- Born: October 10, 1919 Kronstadt, Romania
- Died: June 30, 2012 (aged 92) Rolling Bay, Washington
- Allegiance: United States
- Branch: United States Marine Corps
- Rank: Captain
- Conflicts: World War II Guadalcanal Campaign; Battle of the Eastern Solomons;
- Awards: Distinguished Flying Cross (2) Air Medal

= Fred E. Gutt =

American World War II flying ace

Fred Ernst Gutt (October 10, 1919 – June 30, 2012) was a United States Marine Corps fighter pilot who became an ace in the Pacific Theatre during World War II.

==Early life==
Fred E. Gutt was from Madison, Wisconsin, although he was born in Kronstadt, Romania. He was a 1941 graduate of the University of Wisconsin.

==World War II==
Gutt was assigned to Marine fighter squadron VMF-223. Initially flying Grumman F4F Wildcats, 2d Lt. Gutt arrived with VMF-223 on Guadalcanal on 20 August 1942, to operate as part of the Cactus Air Force. He was evacuated with the unit on 12 October. Reequipped with Vought F4U-1 Corsairs, VMF-223 returned to action in the Solomon Islands in 1943.

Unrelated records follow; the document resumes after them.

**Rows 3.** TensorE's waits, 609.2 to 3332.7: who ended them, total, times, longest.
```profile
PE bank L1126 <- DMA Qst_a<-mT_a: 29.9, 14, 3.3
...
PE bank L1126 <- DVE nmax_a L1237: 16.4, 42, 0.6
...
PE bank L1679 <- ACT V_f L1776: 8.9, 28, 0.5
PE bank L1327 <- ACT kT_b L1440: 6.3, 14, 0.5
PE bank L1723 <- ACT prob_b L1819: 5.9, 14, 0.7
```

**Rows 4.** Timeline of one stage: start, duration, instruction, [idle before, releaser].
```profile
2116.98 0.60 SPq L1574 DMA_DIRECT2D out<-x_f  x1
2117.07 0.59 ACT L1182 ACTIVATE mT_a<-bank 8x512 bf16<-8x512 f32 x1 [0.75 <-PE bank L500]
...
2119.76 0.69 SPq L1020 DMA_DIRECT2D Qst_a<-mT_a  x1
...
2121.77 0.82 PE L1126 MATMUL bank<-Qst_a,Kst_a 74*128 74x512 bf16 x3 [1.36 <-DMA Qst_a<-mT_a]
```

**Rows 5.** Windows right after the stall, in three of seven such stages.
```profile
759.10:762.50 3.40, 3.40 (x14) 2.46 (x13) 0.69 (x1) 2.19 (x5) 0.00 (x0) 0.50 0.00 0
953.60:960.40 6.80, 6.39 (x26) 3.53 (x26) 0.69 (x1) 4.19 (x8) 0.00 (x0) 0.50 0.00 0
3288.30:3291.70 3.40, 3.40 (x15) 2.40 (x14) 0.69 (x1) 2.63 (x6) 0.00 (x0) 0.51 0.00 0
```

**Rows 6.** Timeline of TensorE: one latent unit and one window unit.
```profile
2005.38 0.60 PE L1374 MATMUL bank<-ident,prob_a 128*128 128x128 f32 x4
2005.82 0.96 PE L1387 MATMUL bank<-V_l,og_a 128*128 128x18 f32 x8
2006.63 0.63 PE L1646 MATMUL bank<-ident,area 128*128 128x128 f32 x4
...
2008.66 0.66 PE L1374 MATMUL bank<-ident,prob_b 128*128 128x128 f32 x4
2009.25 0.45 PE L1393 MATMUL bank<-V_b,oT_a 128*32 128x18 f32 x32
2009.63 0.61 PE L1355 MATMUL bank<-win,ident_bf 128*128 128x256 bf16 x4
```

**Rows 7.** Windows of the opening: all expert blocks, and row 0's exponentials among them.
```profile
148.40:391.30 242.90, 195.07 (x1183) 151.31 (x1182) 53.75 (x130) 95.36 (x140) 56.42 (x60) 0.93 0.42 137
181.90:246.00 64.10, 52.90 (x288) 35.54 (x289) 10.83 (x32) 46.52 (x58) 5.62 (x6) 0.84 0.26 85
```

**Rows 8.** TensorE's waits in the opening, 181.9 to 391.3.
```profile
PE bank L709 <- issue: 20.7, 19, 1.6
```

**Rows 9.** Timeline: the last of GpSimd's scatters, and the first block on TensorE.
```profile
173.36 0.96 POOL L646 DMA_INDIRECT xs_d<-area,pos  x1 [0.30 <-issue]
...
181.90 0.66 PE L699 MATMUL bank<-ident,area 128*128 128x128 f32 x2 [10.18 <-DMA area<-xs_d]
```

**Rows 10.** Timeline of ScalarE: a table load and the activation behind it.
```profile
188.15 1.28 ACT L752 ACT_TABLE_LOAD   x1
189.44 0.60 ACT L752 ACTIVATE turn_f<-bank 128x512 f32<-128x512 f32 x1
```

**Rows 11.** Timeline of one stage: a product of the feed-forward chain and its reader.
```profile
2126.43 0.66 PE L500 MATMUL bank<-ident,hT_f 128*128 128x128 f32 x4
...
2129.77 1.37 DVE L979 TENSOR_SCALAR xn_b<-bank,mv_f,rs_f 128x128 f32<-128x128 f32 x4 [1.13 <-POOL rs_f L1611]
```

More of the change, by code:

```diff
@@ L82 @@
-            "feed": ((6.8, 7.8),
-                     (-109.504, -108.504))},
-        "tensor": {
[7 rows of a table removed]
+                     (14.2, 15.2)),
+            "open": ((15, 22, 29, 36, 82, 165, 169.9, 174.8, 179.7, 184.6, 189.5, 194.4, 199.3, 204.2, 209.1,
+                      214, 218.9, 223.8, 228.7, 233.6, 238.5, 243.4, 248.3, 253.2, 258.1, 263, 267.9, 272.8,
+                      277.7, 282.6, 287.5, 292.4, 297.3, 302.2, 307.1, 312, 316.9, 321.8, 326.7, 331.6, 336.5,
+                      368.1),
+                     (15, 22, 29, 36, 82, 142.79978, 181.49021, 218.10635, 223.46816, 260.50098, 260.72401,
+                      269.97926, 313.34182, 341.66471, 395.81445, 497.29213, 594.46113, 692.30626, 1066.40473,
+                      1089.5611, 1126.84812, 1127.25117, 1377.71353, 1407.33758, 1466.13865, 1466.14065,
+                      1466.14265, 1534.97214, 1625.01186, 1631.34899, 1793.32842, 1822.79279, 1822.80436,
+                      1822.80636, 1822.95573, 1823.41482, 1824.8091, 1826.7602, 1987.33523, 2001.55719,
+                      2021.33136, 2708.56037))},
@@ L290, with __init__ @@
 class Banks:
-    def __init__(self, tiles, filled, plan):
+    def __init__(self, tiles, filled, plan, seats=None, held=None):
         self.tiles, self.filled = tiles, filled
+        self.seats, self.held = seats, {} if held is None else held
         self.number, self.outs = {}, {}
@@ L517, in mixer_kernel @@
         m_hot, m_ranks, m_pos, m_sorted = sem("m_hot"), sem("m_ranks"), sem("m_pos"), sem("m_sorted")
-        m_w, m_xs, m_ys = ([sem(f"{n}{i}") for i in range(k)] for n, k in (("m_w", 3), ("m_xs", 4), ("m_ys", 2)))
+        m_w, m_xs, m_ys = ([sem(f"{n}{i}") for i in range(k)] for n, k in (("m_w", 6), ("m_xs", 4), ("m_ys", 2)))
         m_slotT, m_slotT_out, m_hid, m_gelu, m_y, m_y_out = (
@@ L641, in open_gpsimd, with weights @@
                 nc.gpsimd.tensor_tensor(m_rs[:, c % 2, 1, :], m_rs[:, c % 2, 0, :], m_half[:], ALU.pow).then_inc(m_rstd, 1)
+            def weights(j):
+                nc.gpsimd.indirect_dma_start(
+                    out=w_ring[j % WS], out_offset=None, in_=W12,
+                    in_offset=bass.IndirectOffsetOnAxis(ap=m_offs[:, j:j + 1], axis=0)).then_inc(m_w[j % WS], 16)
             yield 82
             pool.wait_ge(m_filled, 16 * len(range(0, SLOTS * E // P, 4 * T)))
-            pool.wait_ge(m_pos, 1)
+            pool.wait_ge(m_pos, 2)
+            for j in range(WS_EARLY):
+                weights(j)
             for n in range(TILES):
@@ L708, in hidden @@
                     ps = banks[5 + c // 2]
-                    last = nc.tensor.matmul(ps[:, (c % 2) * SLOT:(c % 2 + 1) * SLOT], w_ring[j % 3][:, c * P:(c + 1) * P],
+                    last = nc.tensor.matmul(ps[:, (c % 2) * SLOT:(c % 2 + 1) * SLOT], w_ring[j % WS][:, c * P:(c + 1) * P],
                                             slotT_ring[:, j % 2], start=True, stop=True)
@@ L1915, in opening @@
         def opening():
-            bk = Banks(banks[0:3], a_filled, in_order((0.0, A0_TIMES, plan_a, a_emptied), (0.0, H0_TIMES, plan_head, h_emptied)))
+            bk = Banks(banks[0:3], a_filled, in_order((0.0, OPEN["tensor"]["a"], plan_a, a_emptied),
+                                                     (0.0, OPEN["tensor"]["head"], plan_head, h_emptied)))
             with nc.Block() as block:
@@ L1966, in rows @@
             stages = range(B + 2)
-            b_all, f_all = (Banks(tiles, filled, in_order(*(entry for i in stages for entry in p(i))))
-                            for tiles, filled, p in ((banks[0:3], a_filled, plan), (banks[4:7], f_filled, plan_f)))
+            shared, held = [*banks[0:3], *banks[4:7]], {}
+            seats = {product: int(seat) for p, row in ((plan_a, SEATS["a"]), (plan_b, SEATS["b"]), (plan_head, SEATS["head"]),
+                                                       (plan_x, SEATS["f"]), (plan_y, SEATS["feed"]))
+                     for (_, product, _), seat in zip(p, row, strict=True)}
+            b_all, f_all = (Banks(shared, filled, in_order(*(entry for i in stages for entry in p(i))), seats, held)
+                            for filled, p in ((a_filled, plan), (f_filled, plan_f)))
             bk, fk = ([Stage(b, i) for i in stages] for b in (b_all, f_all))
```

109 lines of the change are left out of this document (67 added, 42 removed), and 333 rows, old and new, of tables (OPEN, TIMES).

On 28 December 1943, Gutt shot down three Japanese fighter planes in less than five minutes during a fighter sweep over Rabaul, bringing his score to seven. He finished his combat duty with eight kills. Four kills were each scored in the F4F and the F4U. He shot down four Mitsubishi A6M Zeros, two Rufes, a float biplane, and a bomber.

Gutt was awarded the Air Medal and the Distinguished Flying Cross twice.